Expects columns [‘open’, ‘high’, ‘low’, ‘close’, ‘volume’] with ‘timestamp’ index. Note: The ‘volume’ column is optional, if one does not exist then will use the default_volume.
- Parameters:
- data (pd.DataFrame) – The data to process.
- default_volume (float) – The default volume for each bar (if not provided).
- ts_init_delta (int) – The difference in nanoseconds between the data timestamps and the ts_init value. Can be used to represent/simulate latency between the data source and the Nautilus system.
- Return type: list[Bar]
- Raises: ValueError – If data is empty.
class OrderBookDeltaDataWrangler
Bases: object
OrderBookDeltaDataWrangler(Instrument instrument)
Provides a means of building lists of Nautilus OrderBookDelta objects.
- Parameters: instrument (Instrument) – The instrument for the data wrangler.
instrument
process(self, data: pd.DataFrame, int ts_init_delta: int = 0, bool is_raw=False)
Process the given order book dataset into Nautilus OrderBookDelta objects.
- Parameters:
- data (pd.DataFrame) – The data to process.
- ts_init_delta (int) – The difference in nanoseconds between the data timestamps and the ts_init value. Can be used to represent/simulate latency between the data source and the Nautilus system.
- is_raw (bool , default False) – If the data is scaled to Nautilus fixed-point values.
- Raises: ValueError – If data is empty.
class QuoteTickDataWrangler
Bases: object
QuoteTickDataWrangler(Instrument instrument)
Provides a means of building lists of Nautilus QuoteTick objects.
- Parameters: instrument (Instrument) – The instrument for the data wrangler.
instrument
process(self, data: pd.DataFrame, double default_volume: float = 1000000.0, int ts_init_delta: int = 0)
Process the given tick dataset into Nautilus QuoteTick objects.
Expects columns [‘bid_price’, ‘ask_price’] with ‘timestamp’ index. Note: The ‘bid_size’ and ‘ask_size’ columns are optional, will then use the default_volume.
- Parameters:
- data (pd.DataFrame) – The tick data to process.
- default_volume (float) – The default volume for each tick (if not provided).
- ts_init_delta (int) – The difference in nanoseconds between the data timestamps and the ts_init value. Can be used to represent/simulate latency between the data source and the Nautilus system. Cannot be negative.

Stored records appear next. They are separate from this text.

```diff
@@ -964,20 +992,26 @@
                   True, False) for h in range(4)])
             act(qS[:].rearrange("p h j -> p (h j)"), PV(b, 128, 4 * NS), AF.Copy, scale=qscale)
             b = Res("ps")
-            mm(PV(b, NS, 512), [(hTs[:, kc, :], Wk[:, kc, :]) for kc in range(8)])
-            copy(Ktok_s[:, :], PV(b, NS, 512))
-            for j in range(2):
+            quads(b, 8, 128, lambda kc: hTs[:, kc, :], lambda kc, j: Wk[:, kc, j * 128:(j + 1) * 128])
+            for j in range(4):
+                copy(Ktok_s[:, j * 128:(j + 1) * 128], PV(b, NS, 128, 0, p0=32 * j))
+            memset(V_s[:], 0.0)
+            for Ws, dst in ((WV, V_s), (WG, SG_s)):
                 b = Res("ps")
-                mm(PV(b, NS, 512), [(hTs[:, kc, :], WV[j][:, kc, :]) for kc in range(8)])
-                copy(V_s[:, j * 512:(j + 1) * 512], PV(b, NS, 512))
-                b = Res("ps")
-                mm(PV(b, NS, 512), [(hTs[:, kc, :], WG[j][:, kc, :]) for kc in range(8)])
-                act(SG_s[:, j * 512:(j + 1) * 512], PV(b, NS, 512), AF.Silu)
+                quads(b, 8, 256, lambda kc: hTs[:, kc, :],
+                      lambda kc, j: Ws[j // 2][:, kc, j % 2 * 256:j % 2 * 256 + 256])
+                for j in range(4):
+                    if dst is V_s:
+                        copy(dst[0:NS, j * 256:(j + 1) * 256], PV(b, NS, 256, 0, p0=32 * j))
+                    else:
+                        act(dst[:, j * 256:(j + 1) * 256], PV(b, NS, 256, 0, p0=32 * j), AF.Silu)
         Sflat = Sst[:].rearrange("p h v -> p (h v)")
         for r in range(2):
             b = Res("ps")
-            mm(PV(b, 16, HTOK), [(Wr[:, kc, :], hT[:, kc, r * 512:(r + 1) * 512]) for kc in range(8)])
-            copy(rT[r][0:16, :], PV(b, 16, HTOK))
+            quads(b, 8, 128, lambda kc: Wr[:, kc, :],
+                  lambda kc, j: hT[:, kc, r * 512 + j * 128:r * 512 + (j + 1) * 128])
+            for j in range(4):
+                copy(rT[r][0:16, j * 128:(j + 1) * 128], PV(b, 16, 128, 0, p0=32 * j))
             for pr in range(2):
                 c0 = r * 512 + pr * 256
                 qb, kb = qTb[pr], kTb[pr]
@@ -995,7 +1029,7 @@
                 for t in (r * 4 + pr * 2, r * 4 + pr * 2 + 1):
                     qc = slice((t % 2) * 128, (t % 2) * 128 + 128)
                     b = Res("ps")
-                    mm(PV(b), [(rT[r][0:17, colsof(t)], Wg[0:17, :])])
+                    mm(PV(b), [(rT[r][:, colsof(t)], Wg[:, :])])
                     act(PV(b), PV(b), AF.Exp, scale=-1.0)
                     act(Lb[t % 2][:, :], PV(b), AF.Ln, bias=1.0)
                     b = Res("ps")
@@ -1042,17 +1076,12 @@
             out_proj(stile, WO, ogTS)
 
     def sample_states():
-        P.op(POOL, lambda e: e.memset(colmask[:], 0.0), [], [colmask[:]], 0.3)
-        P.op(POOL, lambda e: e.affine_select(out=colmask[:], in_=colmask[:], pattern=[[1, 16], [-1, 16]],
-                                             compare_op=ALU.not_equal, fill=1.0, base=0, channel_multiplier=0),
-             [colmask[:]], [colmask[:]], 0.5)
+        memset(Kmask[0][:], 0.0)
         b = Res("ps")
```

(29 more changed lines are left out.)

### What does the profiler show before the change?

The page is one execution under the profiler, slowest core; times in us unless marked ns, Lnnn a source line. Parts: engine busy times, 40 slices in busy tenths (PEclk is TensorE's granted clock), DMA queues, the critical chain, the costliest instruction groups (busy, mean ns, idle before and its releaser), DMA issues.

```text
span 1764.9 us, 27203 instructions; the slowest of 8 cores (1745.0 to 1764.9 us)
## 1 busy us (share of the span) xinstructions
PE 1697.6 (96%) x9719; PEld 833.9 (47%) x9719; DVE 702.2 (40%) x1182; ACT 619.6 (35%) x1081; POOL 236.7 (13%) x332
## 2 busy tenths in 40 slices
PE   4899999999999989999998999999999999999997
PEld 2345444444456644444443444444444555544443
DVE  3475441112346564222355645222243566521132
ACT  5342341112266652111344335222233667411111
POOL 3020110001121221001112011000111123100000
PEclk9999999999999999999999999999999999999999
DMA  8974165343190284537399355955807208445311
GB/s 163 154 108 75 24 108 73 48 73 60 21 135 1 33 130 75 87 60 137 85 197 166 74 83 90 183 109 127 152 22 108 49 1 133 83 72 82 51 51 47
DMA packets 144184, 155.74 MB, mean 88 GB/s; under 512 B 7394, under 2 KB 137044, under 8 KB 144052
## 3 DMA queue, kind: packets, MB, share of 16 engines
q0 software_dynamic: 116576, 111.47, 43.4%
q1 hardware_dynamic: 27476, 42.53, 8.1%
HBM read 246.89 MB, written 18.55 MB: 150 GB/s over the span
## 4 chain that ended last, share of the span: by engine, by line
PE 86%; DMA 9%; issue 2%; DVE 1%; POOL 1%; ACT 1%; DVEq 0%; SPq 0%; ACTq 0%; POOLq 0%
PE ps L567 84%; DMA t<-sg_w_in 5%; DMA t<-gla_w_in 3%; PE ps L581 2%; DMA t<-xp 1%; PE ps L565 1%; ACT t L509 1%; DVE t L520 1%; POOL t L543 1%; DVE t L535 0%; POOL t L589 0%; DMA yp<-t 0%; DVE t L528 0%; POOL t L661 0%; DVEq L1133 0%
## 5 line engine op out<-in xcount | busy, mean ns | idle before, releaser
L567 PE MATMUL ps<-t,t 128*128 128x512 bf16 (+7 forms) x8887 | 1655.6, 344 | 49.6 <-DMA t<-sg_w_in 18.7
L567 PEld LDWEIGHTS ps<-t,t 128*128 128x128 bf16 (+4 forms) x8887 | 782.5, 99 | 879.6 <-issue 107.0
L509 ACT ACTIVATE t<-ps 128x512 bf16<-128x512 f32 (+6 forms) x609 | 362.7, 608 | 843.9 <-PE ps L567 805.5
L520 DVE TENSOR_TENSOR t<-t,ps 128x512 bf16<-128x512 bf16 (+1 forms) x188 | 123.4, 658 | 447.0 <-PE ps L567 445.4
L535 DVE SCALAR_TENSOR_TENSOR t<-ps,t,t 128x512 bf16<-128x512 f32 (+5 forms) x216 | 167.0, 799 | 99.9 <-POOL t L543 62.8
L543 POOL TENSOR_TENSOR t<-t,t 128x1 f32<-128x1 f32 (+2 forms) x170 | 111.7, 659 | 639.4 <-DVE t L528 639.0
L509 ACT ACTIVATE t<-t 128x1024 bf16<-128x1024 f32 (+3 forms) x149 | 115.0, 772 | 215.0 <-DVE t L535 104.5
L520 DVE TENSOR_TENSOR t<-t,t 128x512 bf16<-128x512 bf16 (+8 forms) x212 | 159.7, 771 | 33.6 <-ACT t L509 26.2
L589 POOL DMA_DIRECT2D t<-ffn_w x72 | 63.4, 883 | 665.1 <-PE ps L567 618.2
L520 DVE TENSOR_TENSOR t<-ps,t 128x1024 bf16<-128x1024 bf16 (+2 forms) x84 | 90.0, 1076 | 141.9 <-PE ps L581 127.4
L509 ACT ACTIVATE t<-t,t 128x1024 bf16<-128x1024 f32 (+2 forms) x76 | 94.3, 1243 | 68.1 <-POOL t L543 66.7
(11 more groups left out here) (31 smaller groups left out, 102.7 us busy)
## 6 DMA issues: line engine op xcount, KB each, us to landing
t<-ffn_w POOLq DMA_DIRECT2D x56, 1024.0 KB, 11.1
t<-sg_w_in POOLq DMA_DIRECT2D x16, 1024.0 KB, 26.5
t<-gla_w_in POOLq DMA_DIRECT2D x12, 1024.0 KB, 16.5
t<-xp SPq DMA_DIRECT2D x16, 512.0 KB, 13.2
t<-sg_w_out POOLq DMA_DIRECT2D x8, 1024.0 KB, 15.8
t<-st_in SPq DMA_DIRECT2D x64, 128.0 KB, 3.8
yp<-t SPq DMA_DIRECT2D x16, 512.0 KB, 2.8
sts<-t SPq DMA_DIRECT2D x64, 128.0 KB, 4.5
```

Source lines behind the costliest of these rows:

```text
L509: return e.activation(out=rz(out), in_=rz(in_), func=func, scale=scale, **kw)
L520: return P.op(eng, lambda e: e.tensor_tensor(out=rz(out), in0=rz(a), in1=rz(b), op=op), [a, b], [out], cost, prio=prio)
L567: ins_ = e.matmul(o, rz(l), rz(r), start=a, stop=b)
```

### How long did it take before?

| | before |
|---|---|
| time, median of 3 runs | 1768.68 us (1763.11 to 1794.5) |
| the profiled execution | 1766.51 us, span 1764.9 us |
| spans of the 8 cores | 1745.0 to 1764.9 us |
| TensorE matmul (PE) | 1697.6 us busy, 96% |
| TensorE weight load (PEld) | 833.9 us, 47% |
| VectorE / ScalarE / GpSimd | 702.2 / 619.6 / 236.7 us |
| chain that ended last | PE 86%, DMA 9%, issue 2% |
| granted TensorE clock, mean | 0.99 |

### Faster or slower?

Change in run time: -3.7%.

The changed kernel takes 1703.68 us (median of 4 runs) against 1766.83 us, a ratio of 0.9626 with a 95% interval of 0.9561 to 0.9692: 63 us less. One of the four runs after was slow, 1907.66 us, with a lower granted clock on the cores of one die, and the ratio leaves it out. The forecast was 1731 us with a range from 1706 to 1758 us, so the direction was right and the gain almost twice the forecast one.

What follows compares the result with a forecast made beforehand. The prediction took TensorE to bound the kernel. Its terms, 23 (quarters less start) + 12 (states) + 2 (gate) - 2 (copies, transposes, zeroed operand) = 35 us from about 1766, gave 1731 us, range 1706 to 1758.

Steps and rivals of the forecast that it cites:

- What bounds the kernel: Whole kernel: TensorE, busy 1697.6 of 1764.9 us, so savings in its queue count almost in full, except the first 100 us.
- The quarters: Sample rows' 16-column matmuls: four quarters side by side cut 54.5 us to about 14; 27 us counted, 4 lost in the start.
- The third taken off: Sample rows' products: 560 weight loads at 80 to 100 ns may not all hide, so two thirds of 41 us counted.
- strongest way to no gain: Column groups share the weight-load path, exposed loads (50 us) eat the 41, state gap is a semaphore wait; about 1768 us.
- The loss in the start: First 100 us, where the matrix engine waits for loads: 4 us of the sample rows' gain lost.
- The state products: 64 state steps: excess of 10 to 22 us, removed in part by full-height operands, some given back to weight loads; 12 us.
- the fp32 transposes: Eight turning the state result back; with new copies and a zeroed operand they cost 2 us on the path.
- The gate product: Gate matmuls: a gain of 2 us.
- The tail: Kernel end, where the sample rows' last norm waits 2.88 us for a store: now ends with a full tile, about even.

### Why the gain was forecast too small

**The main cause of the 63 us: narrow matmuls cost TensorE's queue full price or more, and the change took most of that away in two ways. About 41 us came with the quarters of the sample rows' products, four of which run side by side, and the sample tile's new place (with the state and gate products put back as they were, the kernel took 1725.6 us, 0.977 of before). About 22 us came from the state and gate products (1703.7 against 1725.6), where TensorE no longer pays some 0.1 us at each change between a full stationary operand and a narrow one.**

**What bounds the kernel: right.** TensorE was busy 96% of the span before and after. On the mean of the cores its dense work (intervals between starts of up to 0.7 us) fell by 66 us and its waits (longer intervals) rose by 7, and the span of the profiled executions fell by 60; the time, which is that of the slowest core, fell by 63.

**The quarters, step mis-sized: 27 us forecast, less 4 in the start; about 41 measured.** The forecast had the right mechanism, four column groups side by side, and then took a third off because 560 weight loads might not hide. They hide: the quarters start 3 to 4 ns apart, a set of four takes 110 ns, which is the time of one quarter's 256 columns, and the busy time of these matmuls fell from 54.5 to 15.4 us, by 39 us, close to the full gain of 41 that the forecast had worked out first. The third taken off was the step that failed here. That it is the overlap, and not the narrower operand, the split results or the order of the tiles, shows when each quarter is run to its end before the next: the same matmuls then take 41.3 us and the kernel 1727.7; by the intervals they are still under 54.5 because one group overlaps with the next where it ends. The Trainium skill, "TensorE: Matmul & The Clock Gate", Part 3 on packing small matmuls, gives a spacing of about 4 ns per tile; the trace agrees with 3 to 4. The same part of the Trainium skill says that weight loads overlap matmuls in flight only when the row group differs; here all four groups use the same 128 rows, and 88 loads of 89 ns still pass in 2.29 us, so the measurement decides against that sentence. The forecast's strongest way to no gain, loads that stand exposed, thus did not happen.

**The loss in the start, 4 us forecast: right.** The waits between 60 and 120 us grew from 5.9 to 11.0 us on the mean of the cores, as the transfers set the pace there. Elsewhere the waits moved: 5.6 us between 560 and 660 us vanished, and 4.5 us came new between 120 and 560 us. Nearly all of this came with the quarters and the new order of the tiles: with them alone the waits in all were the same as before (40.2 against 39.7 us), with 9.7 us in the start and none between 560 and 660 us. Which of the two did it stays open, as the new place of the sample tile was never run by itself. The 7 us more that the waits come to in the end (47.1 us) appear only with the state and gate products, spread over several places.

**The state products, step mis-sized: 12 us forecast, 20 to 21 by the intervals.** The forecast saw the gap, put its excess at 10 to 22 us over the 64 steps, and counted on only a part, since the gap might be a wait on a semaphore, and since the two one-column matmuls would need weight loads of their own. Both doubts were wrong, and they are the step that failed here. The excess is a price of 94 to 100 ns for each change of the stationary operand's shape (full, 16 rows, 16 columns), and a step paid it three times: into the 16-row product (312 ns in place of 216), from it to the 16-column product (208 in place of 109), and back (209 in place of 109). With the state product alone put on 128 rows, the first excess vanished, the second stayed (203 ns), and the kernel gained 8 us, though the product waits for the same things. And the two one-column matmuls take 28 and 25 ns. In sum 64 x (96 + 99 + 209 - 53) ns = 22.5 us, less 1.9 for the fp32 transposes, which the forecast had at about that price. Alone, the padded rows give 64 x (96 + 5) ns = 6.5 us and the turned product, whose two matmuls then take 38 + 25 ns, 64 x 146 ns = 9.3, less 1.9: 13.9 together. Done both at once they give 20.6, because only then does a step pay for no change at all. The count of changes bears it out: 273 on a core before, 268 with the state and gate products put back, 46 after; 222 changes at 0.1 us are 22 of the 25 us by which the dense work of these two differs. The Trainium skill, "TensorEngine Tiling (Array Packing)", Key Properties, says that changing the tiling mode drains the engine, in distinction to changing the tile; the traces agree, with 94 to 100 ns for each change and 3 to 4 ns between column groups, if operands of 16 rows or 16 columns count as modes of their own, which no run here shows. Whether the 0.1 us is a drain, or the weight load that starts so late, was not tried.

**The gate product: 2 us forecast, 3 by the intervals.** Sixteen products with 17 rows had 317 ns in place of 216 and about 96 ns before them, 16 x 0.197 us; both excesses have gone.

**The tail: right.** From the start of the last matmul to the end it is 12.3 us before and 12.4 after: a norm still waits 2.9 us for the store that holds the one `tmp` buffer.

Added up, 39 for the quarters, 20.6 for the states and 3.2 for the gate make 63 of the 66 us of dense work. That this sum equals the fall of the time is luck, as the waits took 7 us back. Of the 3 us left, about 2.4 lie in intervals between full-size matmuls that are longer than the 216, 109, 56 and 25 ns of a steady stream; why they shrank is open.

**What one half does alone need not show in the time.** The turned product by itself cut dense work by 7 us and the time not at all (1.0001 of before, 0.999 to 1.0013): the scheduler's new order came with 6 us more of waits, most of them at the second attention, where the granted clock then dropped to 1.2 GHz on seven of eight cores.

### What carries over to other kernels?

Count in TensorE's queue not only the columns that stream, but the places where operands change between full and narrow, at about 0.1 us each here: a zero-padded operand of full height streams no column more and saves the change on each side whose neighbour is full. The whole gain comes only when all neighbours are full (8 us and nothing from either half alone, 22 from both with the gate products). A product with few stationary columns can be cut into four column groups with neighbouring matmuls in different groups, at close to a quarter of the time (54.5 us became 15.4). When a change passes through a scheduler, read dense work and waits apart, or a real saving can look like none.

- Return type: list[QuoteTick]
process_bar_data(self, bid_data: pd.DataFrame, ask_data: pd.DataFrame, double default_volume: float = 1000000.0, int ts_init_delta: int = 0, int offset_interval_ms: int = 100, bool timestamp_is_close: bool = True, random_seed: int | None = None, bool is_raw: bool = False, bool sort_data: bool = True)
Process the given bar datasets into Nautilus QuoteTick objects.
Expects columns [‘open’, ‘high’, ‘low’, ‘close’, ‘volume’] with ‘timestamp’ index. Note: The ‘volume’ column is optional, will then use the default_volume.
- Parameters:
- bid_data (pd.DataFrame) – The bid bar data.
- ask_data (pd.DataFrame) – The ask bar data.
- default_volume (float) – The volume per tick if not available from the data.
- ts_init_delta (int) – The difference in nanoseconds between the data timestamps and the ts_init value. Can be used to represent/simulate latency between the data source and the Nautilus system.
- offset_interval_ms (int , default 100) – The number of milliseconds to offset each tick for the bar timestamps. If timestamp_is_close then will use negative offsets, otherwise will use positive offsets (see also timestamp_is_close).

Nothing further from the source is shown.